MIT Researchers Develop Lithium Battery Material For Ultrafast Charging
By John O'Dell March 12, 2009Could Lead to 5-Minute EV Recharging - If Power Delivery Systems Are Developed
Engineers at MIT have come up with a way to turn lithium iron phosphate, a common compound several hybrid- and electric-car battery developers are working with, into a super-expressway for electrical energy: a breakthrough that could dramatically reduce charging time for lithium batteries.
But while the process holds great promise for ultrafast recharging of cell phones, laptops and other small devices, don't hold your breath waiting for 5-minute recharging for electric cars.
EV or plug-in hybrid batteries made using the MIT process could take an ultrafast charge if one were avaialbe, but still needed is technology that could dramatically increase the amount of power a battery charger could draw from household and other electrical outlets.
The technology breakthrough, reported today by MIT and the journal Nature (subscription only), changes the way lithium iron phosphate is made, enabling it to absorb and release energy-toting lithium ions hundreds of times faster than before.

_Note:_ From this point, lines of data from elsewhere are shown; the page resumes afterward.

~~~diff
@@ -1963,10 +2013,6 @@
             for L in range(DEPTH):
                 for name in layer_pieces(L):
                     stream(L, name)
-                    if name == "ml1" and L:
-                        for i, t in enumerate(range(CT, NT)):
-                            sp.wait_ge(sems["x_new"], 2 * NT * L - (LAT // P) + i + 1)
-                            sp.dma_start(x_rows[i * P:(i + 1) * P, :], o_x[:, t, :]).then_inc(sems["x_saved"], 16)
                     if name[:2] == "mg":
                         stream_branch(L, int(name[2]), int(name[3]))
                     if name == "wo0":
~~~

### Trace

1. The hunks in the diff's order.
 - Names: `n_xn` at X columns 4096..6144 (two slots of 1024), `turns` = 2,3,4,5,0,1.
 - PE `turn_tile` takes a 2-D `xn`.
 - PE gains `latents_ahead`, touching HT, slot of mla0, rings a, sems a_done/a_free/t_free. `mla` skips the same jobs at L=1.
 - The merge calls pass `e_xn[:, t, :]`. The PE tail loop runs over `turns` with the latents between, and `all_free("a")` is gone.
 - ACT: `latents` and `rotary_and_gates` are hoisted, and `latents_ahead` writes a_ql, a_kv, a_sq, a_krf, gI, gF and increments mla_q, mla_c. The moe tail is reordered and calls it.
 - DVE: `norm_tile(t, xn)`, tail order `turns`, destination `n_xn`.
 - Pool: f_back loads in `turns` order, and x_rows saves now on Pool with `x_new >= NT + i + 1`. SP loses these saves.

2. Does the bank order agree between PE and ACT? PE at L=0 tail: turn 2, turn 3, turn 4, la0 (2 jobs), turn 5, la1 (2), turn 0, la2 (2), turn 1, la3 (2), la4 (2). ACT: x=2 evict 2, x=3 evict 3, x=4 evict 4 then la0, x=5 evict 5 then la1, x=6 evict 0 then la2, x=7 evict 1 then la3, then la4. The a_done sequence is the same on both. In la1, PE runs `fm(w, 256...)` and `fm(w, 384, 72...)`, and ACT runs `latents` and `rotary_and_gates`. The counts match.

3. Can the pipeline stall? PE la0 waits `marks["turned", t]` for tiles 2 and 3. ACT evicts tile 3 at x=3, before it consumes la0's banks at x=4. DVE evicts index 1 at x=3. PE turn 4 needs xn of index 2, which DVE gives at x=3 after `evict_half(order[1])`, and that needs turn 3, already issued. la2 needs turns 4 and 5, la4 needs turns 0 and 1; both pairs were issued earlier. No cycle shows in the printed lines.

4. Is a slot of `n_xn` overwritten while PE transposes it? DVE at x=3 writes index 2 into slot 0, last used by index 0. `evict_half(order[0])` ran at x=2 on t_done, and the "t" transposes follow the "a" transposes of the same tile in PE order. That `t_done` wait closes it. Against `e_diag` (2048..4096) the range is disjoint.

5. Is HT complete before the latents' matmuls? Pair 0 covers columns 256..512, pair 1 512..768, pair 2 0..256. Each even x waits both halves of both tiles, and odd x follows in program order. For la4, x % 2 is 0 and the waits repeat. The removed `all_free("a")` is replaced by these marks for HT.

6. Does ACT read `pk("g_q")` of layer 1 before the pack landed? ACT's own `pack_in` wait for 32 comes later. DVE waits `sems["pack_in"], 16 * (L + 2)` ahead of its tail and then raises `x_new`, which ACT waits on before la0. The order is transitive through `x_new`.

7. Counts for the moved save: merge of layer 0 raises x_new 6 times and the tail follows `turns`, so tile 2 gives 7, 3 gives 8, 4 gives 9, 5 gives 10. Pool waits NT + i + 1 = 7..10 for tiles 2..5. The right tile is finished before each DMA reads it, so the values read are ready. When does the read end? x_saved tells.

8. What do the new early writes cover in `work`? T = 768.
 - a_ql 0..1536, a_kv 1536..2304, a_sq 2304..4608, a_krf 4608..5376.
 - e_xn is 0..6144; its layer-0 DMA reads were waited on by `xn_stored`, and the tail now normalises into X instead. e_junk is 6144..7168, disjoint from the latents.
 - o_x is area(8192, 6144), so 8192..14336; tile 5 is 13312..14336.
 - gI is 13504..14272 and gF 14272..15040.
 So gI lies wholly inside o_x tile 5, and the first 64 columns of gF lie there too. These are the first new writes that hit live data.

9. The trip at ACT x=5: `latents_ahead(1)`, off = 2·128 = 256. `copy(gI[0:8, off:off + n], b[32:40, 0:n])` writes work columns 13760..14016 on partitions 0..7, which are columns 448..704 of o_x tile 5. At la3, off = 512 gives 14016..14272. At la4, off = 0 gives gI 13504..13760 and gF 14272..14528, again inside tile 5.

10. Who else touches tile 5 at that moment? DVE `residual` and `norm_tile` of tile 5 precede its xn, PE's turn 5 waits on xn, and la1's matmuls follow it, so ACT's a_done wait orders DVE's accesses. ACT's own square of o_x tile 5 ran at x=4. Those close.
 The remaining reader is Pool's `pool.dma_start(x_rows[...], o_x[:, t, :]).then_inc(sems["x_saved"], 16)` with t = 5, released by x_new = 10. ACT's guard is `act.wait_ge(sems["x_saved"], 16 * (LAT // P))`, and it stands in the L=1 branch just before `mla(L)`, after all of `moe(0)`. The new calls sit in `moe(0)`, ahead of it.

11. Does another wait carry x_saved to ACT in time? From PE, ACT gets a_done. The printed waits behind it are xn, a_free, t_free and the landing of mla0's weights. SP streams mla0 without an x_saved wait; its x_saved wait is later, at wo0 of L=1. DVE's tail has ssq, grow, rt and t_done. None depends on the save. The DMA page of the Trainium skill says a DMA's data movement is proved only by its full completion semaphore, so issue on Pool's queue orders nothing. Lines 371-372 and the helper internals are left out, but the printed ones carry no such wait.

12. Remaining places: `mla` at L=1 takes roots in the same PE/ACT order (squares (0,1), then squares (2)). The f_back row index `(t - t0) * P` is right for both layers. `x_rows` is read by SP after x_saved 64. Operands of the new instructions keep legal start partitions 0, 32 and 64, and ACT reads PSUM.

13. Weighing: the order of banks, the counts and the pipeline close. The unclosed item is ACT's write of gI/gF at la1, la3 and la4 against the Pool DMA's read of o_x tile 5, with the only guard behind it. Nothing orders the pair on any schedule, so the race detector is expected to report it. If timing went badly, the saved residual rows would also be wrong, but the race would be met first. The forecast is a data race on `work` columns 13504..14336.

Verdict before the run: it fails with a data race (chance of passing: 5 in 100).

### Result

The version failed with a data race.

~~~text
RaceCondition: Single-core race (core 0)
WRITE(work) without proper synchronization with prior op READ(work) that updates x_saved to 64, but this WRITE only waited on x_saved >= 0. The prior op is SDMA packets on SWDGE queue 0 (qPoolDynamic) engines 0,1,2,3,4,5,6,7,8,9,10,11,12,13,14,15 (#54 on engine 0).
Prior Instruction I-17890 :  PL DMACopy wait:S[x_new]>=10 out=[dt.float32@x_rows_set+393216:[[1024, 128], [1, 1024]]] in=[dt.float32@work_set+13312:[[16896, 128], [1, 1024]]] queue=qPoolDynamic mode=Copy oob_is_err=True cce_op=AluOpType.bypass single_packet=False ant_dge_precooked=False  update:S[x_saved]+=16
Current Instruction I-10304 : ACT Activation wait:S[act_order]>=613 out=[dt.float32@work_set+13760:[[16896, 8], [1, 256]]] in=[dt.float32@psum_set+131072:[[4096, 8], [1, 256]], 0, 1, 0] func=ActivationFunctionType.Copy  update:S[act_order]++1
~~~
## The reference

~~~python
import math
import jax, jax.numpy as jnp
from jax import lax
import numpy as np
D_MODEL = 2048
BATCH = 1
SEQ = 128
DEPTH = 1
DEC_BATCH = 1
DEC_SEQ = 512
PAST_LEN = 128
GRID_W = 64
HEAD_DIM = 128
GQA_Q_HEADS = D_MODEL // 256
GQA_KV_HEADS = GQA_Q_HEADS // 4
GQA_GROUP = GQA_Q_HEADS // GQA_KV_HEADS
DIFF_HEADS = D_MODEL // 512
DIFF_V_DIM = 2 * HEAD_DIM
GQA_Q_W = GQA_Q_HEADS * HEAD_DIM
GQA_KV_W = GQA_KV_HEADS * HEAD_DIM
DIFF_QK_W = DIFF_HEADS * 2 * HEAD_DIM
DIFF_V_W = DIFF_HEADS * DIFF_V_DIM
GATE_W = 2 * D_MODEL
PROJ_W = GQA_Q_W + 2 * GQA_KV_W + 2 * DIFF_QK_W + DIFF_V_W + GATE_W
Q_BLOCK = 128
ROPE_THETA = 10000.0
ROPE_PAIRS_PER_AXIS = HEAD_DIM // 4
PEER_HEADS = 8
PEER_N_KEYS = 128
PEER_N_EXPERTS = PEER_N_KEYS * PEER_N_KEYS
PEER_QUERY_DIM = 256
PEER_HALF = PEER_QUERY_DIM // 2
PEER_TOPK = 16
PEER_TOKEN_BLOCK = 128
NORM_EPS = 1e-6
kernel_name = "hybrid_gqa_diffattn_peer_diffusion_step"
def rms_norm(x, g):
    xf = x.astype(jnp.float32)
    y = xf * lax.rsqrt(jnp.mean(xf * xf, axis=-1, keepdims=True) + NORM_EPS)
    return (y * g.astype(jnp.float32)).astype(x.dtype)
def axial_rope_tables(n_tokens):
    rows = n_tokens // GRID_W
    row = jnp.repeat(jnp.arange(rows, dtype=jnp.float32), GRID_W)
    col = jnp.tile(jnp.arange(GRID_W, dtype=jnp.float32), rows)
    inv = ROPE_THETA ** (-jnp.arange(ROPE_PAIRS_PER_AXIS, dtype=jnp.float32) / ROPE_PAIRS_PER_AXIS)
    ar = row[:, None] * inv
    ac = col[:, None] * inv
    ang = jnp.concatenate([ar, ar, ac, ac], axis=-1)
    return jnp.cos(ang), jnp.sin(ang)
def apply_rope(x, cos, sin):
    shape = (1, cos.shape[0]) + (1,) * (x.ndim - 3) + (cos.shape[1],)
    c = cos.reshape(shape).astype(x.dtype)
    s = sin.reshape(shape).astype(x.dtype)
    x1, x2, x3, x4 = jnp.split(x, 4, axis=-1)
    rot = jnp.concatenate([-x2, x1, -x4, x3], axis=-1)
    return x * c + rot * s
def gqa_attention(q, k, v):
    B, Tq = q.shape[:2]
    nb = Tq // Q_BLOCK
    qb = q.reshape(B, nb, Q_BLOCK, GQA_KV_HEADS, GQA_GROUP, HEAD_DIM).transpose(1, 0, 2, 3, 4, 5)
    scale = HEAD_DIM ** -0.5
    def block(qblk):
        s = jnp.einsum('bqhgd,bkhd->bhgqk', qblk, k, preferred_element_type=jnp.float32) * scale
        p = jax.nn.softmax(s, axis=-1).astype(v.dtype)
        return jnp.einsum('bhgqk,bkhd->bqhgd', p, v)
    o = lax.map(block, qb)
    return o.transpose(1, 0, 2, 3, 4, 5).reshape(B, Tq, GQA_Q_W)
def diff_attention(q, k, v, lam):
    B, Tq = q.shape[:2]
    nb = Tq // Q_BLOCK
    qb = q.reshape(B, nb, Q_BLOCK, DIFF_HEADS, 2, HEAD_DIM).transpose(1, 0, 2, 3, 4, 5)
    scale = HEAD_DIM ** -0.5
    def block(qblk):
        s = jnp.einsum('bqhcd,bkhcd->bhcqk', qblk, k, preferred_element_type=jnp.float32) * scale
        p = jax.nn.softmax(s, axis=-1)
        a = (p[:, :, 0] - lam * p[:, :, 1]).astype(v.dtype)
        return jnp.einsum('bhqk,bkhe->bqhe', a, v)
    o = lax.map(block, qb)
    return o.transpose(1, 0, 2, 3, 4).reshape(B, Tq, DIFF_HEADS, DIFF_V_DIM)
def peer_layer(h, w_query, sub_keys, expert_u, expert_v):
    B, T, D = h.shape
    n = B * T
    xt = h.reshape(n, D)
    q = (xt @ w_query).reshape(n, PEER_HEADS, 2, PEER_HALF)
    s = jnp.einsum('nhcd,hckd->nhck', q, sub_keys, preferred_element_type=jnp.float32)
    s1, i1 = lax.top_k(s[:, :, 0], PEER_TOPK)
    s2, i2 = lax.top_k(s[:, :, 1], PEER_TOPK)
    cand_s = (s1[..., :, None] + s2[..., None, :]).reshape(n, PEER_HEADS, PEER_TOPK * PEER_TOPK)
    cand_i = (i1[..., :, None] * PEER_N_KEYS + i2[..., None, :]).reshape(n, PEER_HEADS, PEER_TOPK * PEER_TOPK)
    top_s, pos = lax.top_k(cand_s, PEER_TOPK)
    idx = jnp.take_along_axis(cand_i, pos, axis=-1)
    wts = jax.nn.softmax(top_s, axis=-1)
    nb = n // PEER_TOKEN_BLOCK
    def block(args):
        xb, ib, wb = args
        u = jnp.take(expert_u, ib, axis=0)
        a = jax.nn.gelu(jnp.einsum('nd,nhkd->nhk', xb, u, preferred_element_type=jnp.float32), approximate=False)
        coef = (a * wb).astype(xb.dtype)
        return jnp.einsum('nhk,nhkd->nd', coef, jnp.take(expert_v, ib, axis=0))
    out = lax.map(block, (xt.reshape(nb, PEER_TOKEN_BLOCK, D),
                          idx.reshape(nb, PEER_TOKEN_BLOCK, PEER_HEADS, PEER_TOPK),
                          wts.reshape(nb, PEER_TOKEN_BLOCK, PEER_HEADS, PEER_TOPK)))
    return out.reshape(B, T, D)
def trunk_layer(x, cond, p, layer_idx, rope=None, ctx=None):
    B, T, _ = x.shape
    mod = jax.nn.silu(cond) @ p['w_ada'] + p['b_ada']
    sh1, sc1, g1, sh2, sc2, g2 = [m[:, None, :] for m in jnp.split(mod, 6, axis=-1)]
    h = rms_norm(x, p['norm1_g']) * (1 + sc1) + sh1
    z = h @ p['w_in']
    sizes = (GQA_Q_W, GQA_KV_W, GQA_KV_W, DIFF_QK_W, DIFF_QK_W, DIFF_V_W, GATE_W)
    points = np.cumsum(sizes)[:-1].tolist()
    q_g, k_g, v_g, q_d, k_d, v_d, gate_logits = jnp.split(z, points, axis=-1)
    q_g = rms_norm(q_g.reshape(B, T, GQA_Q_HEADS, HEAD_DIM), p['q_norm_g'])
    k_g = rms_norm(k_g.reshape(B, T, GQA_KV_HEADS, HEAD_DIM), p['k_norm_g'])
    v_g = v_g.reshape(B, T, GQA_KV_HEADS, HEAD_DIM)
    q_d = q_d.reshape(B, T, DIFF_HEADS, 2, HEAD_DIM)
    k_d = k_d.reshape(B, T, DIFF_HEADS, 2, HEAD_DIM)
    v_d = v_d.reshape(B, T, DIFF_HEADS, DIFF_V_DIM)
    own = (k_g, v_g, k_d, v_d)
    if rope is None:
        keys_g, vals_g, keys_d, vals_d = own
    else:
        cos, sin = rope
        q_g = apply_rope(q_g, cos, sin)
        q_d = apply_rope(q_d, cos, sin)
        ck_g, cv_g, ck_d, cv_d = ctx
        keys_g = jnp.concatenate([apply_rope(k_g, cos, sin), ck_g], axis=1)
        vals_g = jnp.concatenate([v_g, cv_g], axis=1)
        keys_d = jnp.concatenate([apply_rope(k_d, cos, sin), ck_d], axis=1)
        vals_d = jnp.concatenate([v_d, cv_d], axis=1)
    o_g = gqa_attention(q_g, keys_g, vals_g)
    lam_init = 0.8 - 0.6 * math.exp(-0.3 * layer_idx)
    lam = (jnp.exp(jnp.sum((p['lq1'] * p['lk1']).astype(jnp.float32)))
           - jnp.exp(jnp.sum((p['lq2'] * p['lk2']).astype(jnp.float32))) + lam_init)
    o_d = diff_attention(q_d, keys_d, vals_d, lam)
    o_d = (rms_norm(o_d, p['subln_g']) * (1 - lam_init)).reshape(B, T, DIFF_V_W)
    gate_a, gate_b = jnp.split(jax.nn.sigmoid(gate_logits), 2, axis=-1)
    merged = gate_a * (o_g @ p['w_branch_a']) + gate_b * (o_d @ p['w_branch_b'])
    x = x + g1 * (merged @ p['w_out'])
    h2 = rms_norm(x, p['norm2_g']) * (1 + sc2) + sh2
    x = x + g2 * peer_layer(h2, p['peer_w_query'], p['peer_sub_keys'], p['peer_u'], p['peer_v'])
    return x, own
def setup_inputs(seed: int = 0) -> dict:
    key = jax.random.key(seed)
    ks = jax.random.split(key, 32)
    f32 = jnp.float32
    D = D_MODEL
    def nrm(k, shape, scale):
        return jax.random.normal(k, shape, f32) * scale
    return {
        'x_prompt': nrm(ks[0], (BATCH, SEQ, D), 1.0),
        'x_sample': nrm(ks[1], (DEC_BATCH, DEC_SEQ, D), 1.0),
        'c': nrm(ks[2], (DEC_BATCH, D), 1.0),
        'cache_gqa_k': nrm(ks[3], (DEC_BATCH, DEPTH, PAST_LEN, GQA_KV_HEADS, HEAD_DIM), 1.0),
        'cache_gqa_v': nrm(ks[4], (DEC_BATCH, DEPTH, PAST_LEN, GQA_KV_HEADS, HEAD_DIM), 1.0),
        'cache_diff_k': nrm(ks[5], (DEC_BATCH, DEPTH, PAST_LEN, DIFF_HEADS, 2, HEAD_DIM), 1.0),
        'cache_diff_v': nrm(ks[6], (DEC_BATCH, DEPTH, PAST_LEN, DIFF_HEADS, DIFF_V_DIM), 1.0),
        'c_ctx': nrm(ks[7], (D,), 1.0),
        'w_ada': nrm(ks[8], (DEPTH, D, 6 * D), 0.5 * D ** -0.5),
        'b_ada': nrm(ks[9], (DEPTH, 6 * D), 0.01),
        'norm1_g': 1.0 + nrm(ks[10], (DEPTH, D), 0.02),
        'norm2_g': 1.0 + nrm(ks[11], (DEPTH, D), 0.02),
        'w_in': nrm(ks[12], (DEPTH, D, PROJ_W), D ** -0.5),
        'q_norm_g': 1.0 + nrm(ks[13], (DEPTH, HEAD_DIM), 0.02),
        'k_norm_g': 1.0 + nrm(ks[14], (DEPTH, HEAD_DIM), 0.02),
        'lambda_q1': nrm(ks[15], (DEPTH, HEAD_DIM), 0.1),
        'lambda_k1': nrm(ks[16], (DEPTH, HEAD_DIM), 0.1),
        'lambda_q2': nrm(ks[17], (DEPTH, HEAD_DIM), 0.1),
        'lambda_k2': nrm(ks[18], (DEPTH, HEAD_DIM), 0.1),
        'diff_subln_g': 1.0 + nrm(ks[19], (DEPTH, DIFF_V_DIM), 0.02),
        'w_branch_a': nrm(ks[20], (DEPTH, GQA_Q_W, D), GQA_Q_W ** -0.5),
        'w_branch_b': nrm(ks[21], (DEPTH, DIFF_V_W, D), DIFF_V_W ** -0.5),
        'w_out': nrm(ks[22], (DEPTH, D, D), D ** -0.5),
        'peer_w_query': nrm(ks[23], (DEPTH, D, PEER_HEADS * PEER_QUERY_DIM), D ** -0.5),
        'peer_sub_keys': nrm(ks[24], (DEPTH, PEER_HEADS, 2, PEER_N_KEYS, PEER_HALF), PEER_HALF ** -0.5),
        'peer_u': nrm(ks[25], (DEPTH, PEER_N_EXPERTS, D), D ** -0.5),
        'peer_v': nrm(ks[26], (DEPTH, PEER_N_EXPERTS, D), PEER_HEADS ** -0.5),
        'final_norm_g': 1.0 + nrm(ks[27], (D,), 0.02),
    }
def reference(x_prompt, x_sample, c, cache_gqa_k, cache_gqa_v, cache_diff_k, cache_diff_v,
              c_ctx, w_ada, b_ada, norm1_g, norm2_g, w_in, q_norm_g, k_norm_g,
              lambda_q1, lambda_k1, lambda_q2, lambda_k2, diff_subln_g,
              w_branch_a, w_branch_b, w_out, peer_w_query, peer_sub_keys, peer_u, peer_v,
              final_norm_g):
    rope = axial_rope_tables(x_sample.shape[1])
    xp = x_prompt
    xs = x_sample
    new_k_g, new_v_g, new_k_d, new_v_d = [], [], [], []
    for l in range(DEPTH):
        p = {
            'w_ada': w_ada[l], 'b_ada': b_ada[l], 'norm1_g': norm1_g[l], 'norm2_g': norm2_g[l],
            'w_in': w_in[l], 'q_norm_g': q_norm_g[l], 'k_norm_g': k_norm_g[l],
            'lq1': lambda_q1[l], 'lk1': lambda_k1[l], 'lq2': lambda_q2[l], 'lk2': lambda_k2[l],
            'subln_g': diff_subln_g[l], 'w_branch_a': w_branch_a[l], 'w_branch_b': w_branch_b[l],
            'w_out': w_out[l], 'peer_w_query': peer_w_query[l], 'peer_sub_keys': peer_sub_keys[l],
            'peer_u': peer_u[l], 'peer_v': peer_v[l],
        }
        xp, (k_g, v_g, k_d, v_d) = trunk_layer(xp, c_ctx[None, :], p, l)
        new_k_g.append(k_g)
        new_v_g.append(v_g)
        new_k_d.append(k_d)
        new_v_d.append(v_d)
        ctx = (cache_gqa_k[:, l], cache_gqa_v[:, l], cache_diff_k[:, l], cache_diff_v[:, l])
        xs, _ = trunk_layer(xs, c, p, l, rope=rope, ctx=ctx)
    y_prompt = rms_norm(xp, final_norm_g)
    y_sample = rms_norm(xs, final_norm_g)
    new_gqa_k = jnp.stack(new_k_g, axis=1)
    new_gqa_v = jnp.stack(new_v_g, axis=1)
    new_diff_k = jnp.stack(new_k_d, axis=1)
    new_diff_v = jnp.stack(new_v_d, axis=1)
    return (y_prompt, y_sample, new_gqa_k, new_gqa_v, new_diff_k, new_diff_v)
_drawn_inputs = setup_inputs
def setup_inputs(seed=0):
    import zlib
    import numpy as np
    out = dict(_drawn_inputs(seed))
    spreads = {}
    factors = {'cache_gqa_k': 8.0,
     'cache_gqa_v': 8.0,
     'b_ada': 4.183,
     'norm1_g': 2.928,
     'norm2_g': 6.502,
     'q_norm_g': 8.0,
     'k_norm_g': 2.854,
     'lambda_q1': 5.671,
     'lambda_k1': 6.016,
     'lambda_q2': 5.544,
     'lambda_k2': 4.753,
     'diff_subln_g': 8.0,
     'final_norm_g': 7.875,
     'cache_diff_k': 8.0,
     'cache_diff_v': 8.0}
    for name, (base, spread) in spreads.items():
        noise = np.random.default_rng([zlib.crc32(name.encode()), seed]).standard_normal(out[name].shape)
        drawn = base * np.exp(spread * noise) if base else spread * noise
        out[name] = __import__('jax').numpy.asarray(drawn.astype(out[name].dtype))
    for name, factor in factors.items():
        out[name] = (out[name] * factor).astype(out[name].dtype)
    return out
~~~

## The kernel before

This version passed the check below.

An example, provided by MIT researchers Byoungwoo Kang and Gerbrand Ceder, is that a common lithium cell about the size of an AA battery now takes about 6 minutes to charge while one made with the new process can be charged in as little as 9 second
Lithium batteries have very high energy densities - that's why they are being developed for use in electric and hybrid-electric vehicles: the energy density lets you drive at highway speeds for a long time.
But they are slow to absorb or discharge their energy, which is why automotive lithium batteries, so far, take a long time to recharge and don't provide a lot of acceleration power.
Ceder, who led the MIT research, said the team discovered that lithium ions move very quickly through the lithium iron phosphate material used in batteries but often don't have a route out into or out of the tunnels in the material's crystalline structure that permit that rapid movement.
The researchers' developed a new surface structure for lithium iron phosphate that enables lithium ions to travel around the outside of the material until they reach a tunnel opening and are diverted inside. The opposite occurs - the ions in the tunnels can immediately exit when they reach the terminus and jump onto the "expressways" that enable them to carry their electrical charge to the battery cathode.
Ceder says that he believes his team's work could make ultrafast rechargeable batteries for small devices commercially viable within three years.
Fast-charging for automotive battery packs, however, would require significantly more juice than is presently delivered to homes or to public charging stations.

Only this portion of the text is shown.